Test, QC & Monitoring Global Viewpoint – May 2023

Ground-to-Cloud Flows

Broadcasters are making unique demands on IP networks due to the nature of high impact media flows both for baseband and compressed video. Although we normally have the luxury of working within managed networks, this isn’t always the case.

Media exchange for broadcasting uses IP in two different ways: UDP/IP and TCP/IP. In the context of media flows, RTP is an extension of UDP/IP and is generally used as a fire-and-forget protocol which results in latency being kept very low. The challenge with this method is that lost packets stay lost as there is no re-send mechanism. Standards such as ST2110 allow for FEC so that some corruption or loss can be rectified, but even with this, the network must be of an incredibly high quality employing non-blocking switches.

TCP/IP on the other hand was designed to take into consideration lost and out-of-sequence packets in the network, but the price we pay for guaranteed delivery is variable latency, something we don’t really want in the studio environment.

Although RTP/UDP and TCP generally work harmoniously together in the studio, mainly due to the spine-leaf topology and non-blocking switches, this relationship cannot always be assumed, especially when we need to move media flows outside of the studio. One example of this is when we’re processing in the public cloud and have to employ ground-to-cloud designs which require the video and audio streams to be “internet friendly”.

Unless you want to spend massive amounts of money on vendor specific high-capacity network pipes into the cloud, then the video and audio will not only need to be compressed, but it will also need to be sent using TCP or an ARQ (Automated Repeat reQuest) method. ARQ can be thought of as a stripped-down version of TCP as it uses UDP with the data-ack arrangement. That is, several packets are sent and when they are received, the receiver sends an ACK packet (as in acknowledge) so that the next group of packets can be sent. This has the benefit of recovering lost packets and automatically throttling the send rate to maximize the link bandwidth.

Whether the broadcaster uses ARQ or TCP to stream their video and audio into their cloud servers, they will inevitably end up joining the media traffic with all the other auxiliary information that is sent over the same link, such as remote-control data, security keys, and monitoring information. And due to the high impact nature of the media flows, this can have some unintended consequences for the auxiliary data. One of which is increased latency.

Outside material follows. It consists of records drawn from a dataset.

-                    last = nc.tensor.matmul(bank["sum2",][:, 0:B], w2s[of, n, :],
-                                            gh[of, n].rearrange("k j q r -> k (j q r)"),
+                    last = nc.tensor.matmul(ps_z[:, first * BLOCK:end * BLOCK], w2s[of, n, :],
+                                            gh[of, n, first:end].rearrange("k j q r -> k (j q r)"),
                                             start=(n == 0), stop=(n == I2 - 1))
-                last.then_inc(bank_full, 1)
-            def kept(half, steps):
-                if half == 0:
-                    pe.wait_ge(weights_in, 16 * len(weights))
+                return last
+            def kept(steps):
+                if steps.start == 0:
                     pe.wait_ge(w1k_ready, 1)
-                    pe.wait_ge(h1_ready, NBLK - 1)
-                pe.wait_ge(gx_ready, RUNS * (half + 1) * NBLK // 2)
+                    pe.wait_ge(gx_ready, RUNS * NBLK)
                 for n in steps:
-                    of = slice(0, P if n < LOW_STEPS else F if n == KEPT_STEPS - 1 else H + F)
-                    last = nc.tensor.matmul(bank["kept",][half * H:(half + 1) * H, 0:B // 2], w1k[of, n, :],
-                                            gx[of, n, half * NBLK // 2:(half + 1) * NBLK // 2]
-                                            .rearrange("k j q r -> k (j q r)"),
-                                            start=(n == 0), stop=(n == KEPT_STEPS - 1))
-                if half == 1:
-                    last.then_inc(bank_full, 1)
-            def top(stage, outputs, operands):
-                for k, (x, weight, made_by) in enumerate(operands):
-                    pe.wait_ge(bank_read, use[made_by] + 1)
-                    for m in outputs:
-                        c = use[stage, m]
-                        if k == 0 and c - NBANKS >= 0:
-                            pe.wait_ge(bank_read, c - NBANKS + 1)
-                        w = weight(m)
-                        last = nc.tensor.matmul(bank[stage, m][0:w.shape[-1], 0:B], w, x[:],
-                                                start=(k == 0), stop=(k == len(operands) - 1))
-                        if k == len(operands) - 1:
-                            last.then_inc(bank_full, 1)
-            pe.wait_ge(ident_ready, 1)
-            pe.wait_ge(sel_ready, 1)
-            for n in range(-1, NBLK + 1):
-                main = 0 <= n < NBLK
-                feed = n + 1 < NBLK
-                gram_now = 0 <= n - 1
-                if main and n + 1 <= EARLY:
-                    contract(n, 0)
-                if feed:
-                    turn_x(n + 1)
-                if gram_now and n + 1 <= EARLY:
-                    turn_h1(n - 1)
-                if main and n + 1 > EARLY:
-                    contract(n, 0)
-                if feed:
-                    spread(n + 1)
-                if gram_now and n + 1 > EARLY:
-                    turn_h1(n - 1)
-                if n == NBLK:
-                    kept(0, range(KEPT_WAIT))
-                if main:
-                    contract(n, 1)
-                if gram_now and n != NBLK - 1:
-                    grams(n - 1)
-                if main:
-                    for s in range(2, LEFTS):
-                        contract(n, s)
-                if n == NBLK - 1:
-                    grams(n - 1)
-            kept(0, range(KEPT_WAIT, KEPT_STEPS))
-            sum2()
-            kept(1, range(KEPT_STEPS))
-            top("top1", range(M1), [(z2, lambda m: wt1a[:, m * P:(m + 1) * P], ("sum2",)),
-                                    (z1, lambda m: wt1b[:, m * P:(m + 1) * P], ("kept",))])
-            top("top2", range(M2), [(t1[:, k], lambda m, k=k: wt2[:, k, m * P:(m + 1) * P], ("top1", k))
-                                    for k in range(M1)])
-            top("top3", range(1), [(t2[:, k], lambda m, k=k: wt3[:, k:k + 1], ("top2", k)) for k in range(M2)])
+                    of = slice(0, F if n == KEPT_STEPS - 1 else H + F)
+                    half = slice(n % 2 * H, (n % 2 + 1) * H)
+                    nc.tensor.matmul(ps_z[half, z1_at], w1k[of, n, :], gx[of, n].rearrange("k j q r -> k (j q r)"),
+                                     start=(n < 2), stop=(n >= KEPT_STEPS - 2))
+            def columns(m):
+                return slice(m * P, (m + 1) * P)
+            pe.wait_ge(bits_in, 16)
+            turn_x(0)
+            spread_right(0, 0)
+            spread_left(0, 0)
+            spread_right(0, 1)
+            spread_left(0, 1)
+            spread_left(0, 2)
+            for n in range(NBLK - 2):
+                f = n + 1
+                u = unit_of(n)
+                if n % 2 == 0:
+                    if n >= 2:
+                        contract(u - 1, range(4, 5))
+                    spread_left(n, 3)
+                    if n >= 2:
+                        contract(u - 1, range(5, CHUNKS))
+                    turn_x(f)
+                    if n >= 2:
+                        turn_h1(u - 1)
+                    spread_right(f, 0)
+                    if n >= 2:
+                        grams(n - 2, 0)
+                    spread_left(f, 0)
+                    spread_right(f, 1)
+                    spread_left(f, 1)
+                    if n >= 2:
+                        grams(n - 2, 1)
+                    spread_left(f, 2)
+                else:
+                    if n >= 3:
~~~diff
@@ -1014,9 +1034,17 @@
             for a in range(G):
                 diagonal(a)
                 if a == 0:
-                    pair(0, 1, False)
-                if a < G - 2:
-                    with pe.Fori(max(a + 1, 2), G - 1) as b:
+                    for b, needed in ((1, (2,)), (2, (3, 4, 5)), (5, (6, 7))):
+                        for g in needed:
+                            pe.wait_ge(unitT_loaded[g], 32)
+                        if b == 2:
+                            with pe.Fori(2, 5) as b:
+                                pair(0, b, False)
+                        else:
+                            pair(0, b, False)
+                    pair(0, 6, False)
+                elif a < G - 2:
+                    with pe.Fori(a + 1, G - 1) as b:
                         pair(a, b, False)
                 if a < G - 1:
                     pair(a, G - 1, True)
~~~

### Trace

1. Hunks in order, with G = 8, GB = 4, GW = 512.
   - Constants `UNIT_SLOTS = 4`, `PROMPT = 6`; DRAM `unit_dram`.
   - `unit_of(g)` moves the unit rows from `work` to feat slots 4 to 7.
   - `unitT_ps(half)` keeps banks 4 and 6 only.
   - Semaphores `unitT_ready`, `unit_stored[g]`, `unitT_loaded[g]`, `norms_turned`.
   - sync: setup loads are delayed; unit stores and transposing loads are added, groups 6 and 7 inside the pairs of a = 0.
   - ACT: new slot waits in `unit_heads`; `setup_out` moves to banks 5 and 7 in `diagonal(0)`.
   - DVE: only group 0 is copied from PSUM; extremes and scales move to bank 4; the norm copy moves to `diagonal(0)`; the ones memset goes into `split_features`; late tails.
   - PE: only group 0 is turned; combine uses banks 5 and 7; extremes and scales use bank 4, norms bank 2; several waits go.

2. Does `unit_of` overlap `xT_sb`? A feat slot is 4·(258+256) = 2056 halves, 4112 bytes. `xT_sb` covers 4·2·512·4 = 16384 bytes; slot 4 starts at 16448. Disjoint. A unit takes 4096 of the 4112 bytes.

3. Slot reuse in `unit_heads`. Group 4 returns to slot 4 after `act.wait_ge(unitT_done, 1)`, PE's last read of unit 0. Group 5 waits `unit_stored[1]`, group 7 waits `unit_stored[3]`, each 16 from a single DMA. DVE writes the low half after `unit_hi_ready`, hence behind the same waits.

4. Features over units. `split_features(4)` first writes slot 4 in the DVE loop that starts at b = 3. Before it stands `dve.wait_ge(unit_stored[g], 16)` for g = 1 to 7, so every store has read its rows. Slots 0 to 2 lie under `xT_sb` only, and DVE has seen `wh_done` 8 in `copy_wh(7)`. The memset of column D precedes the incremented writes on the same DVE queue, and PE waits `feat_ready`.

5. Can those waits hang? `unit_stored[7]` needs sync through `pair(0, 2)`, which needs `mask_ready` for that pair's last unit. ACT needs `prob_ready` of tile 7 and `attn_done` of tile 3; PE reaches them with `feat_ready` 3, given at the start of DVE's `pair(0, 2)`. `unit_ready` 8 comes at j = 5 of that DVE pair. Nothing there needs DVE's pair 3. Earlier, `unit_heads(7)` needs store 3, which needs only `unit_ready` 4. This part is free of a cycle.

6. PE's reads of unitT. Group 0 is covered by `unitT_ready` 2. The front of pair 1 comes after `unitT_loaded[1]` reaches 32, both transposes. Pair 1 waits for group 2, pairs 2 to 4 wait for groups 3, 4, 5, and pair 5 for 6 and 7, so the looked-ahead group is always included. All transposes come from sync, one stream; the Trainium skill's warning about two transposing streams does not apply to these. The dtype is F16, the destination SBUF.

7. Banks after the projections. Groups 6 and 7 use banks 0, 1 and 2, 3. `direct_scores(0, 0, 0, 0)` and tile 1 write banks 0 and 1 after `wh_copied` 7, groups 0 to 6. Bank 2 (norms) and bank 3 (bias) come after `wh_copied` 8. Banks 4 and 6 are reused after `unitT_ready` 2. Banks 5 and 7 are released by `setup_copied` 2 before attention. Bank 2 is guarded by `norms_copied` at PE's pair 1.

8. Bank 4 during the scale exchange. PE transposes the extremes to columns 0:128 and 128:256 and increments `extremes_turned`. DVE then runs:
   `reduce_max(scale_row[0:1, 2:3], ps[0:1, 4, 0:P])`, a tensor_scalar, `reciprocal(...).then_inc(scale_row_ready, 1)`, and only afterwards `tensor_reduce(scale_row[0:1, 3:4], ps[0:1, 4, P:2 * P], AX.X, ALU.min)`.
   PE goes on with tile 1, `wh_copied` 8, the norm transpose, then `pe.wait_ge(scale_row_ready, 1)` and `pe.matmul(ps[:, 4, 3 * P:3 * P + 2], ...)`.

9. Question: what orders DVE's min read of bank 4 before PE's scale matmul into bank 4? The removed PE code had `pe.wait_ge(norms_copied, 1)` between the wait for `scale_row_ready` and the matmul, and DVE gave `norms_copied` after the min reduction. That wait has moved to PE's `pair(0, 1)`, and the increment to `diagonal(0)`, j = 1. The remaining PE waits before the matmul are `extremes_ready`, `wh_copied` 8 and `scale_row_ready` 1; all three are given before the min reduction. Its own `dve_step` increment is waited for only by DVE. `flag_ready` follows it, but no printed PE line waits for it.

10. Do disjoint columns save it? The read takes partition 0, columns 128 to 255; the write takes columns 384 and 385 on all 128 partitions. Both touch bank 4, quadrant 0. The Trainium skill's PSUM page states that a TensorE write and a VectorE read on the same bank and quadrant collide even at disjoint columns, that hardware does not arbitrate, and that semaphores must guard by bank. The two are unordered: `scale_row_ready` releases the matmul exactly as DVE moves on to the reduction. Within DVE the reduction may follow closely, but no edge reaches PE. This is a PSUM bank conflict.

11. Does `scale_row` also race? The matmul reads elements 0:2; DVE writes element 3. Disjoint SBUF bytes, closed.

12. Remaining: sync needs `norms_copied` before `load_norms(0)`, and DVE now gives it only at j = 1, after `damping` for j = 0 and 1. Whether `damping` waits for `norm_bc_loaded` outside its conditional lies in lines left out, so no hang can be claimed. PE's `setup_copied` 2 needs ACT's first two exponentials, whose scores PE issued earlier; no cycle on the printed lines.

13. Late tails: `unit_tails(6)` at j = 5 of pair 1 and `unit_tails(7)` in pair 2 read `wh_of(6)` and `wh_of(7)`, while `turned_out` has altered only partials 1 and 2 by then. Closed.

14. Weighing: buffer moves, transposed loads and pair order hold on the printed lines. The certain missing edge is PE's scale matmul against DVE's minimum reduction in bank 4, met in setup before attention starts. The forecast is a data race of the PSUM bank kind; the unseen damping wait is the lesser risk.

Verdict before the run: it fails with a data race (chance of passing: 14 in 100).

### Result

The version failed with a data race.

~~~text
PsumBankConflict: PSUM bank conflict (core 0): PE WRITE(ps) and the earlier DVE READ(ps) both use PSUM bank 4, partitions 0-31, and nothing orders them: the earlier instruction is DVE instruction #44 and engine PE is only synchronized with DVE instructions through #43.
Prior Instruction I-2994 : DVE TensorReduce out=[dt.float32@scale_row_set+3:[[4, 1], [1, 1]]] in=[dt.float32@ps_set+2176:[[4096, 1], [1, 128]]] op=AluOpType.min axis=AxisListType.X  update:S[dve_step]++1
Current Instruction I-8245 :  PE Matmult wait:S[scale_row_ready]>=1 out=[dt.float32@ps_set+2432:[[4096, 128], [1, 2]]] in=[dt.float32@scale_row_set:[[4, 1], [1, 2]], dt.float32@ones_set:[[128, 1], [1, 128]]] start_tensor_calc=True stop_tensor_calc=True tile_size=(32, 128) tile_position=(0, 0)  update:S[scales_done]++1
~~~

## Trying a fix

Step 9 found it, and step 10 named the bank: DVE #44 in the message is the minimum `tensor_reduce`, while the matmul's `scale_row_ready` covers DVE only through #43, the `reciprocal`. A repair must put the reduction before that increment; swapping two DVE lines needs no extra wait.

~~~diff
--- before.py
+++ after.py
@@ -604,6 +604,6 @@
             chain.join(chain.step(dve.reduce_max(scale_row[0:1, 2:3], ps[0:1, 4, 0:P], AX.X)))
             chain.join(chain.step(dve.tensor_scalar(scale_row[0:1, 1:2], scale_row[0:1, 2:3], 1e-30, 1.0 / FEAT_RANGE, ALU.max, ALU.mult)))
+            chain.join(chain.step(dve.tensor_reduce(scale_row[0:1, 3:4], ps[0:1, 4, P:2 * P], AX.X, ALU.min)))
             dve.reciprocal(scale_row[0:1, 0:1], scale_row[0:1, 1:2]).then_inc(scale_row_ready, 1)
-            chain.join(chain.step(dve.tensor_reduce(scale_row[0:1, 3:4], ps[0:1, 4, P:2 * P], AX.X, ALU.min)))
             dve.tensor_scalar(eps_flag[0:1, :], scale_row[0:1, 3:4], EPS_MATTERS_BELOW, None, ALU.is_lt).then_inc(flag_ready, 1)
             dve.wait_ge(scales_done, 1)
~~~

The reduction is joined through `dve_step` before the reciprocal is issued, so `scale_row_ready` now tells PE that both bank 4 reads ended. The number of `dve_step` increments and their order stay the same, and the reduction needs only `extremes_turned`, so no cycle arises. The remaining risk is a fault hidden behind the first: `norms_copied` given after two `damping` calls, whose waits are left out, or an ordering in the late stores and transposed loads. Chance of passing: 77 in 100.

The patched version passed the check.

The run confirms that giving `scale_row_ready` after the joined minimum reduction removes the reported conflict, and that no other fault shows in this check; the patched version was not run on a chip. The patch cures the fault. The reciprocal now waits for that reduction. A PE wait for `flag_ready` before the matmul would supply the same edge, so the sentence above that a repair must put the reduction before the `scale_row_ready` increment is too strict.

Media flows tend to use large amounts of bandwidth over long periods of time. As the data entering the network will be asynchronous, buffers in the network switches are often employed to reduce the risk of packet loss. However, when the bursty auxiliary data is also sent on the same link, the buffers in the switches have the potential to overflow resulting in lost packets and increased latency, especially when employing TCP.

One solution to this is to send the media flows and bursty auxiliary flows across two separate links into the cloud to reduce the risk of buffer overflow in the network switches and hence packet loss and increased latency. Although we could increase the size of the buffers to negate the need for two separate links, doing so would significantly increase latency.

As broadcasters continue their IP journey, we are going to be finding all kinds of challenges that we need to overcome. In the network context we will need to dig deep into the media and auxiliary flows to understand how they are being impacted by the buffers in switches and other points within the signal path, such as NICs, especially when we stress cloud hybrid systems through dynamic scaling and maintaining resilience. Wireshark and Python are your best friends!